### TASK DESCRIPTION
To complete the exercise, write out all the data exactly.

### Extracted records
****************

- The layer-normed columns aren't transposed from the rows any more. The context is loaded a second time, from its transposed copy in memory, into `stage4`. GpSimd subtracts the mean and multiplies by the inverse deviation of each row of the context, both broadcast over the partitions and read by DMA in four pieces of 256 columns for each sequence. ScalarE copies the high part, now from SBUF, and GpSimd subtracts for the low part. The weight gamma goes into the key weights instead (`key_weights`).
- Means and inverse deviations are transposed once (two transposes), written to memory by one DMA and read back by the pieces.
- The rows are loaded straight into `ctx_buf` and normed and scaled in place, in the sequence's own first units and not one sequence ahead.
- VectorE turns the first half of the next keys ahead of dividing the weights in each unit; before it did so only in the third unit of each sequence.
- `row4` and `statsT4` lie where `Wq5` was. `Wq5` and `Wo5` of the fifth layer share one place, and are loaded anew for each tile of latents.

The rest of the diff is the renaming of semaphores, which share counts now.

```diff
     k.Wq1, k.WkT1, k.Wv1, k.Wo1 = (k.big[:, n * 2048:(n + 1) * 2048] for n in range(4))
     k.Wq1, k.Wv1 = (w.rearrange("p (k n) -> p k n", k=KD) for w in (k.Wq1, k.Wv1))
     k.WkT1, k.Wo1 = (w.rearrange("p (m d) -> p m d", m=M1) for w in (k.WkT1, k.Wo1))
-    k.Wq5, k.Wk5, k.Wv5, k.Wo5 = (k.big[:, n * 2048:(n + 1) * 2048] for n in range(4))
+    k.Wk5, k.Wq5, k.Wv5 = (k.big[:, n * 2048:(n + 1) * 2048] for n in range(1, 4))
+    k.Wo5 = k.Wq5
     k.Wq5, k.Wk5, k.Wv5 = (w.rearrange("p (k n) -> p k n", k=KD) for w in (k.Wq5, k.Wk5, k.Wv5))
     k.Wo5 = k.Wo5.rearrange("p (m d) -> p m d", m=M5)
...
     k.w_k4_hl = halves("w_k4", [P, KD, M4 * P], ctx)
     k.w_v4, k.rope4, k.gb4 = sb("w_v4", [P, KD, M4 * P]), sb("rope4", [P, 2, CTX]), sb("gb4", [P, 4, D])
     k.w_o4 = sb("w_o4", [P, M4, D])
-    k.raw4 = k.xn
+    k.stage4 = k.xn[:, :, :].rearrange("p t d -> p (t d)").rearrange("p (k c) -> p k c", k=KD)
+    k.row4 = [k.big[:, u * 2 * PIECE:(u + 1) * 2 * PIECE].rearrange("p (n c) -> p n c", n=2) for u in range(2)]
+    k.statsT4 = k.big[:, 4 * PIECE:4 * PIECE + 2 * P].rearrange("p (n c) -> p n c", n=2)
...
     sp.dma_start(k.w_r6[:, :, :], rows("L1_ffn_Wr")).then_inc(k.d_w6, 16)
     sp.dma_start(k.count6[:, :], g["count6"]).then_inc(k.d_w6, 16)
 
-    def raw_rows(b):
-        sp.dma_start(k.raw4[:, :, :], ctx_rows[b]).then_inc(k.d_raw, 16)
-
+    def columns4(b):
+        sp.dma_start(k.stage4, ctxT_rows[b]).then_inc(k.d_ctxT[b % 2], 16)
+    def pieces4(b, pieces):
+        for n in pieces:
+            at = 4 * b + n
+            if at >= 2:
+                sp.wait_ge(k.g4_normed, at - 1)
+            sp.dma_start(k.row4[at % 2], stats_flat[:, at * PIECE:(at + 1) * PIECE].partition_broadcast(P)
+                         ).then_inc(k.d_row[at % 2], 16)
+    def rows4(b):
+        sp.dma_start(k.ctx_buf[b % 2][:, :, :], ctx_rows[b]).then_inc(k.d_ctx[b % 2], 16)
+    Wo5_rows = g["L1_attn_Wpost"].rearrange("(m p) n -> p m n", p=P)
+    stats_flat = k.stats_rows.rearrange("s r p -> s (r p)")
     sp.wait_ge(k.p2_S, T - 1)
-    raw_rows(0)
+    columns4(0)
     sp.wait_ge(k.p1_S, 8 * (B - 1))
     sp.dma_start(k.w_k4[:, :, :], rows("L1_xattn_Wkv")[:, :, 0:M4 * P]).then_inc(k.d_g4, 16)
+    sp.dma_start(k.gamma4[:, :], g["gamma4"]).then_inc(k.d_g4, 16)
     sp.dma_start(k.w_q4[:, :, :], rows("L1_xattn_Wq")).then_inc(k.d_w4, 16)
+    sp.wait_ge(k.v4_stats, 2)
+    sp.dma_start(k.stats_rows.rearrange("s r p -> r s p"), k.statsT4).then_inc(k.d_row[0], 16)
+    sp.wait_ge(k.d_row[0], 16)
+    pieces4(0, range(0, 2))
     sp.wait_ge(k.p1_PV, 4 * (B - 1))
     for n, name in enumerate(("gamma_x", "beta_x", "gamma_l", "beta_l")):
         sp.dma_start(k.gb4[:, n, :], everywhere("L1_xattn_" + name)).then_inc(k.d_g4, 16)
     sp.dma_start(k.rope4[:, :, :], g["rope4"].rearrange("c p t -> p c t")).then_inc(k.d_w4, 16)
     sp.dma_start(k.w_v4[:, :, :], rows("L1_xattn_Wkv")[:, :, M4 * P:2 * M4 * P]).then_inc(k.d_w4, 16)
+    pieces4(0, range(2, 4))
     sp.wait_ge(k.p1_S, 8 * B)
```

****************

### RESPONSE FOR THIS EXERCISE
- The layer-normed columns aren't transposed from the rows any more. The context is loaded a second time, from its transposed copy in memory, into `stage4`. GpSimd subtracts the mean and multiplies by the inverse deviation of each row of the context, both broadcast over the partitions and read by DMA in four pieces of 256 columns for each sequence. ScalarE copies the high part, now from SBUF, and GpSimd subtracts for the low part. The weight gamma goes into the key weights instead (`key_weights`).
- Means and inverse deviations are transposed once (two transposes), written to memory by one DMA and read back by the pieces.
- The rows are loaded straight into `ctx_buf` and normed and scaled in place, in the sequence's own first units and not one sequence ahead.
- VectorE turns the first half of the next keys ahead of dividing the weights in each unit; before it did so only in the third unit of each sequence.
- `row4` and `statsT4` lie where `Wq5` was. `Wq5` and `Wo5` of the fifth layer share one place, and are loaded anew for each tile of latents.

The rest of the diff is the renaming of semaphores, which share counts now.

```diff
     k.Wq1, k.WkT1, k.Wv1, k.Wo1 = (k.big[:, n * 2048:(n + 1) * 2048] for n in range(4))
     k.Wq1, k.Wv1 = (w.rearrange("p (k n) -> p k n", k=KD) for w in (k.Wq1, k.Wv1))
     k.WkT1, k.Wo1 = (w.rearrange("p (m d) -> p m d", m=M1) for w in (k.WkT1, k.Wo1))
-    k.Wq5, k.Wk5, k.Wv5, k.Wo5 = (k.big[:, n * 2048:(n + 1) * 2048] for n in range(4))
+    k.Wk5, k.Wq5, k.Wv5 = (k.big[:, n * 2048:(n + 1) * 2048] for n in range(1, 4))
+    k.Wo5 = k.Wq5
     k.Wq5, k.Wk5, k.Wv5 = (w.rearrange("p (k n) -> p k n", k=KD) for w in (k.Wq5, k.Wk5, k.Wv5))
     k.Wo5 = k.Wo5.rearrange("p (m d) -> p m d", m=M5)
...
     k.w_k4_hl = halves("w_k4", [P, KD, M4 * P], ctx)
     k.w_v4, k.rope4, k.gb4 = sb("w_v4", [P, KD, M4 * P]), sb("rope4", [P, 2, CTX]), sb("gb4", [P, 4, D])
     k.w_o4 = sb("w_o4", [P, M4, D])
-    k.raw4 = k.xn
+    k.stage4 = k.xn[:, :, :].rearrange("p t d -> p (t d)").rearrange("p (k c) -> p k c", k=KD)
+    k.row4 = [k.big[:, u * 2 * PIECE:(u + 1) * 2 * PIECE].rearrange("p (n c) -> p n c", n=2) for u in range(2)]
+    k.statsT4 = k.big[:, 4 * PIECE:4 * PIECE + 2 * P].rearrange("p (n c) -> p n c", n=2)
...
     sp.dma_start(k.w_r6[:, :, :], rows("L1_ffn_Wr")).then_inc(k.d_w6, 16)
     sp.dma_start(k.count6[:, :], g["count6"]).then_inc(k.d_w6, 16)
 
-    def raw_rows(b):
-        sp.dma_start(k.raw4[:, :, :], ctx_rows[b]).then_inc(k.d_raw, 16)
-
+    def columns4(b):
+        sp.dma_start(k.stage4, ctxT_rows[b]).then_inc(k.d_ctxT[b % 2], 16)
+    def pieces4(b, pieces):
+        for n in pieces:
+            at = 4 * b + n
+            if at >= 2:
+                sp.wait_ge(k.g4_normed, at - 1)
+            sp.dma_start(k.row4[at % 2], stats_flat[:, at * PIECE:(at + 1) * PIECE].partition_broadcast(P)
+                         ).then_inc(k.d_row[at % 2], 16)
+    def rows4(b):
+        sp.dma_start(k.ctx_buf[b % 2][:, :, :], ctx_rows[b]).then_inc(k.d_ctx[b % 2], 16)
+    Wo5_rows = g["L1_attn_Wpost"].rearrange("(m p) n -> p m n", p=P)
+    stats_flat = k.stats_rows.rearrange("s r p -> s (r p)")
     sp.wait_ge(k.p2_S, T - 1)
-    raw_rows(0)
+    columns4(0)
     sp.wait_ge(k.p1_S, 8 * (B - 1))
     sp.dma_start(k.w_k4[:, :, :], rows("L1_xattn_Wkv")[:, :, 0:M4 * P]).then_inc(k.d_g4, 16)
+    sp.dma_start(k.gamma4[:, :], g["gamma4"]).then_inc(k.d_g4, 16)
     sp.dma_start(k.w_q4[:, :, :], rows("L1_xattn_Wq")).then_inc(k.d_w4, 16)
+    sp.wait_ge(k.v4_stats, 2)
+    sp.dma_start(k.stats_rows.rearrange("s r p -> r s p"), k.statsT4).then_inc(k.d_row[0], 16)
+    sp.wait_ge(k.d_row[0], 16)
+    pieces4(0, range(0, 2))
     sp.wait_ge(k.p1_PV, 4 * (B - 1))
     for n, name in enumerate(("gamma_x", "beta_x", "gamma_l", "beta_l")):
         sp.dma_start(k.gb4[:, n, :], everywhere("L1_xattn_" + name)).then_inc(k.d_g4, 16)
     sp.dma_start(k.rope4[:, :, :], g["rope4"].rearrange("c p t -> p c t")).then_inc(k.d_w4, 16)
     sp.dma_start(k.w_v4[:, :, :], rows("L1_xattn_Wkv")[:, :, M4 * P:2 * M4 * P]).then_inc(k.d_w4, 16)
+    pieces4(0, range(2, 4))
     sp.wait_ge(k.p1_S, 8 * B)
```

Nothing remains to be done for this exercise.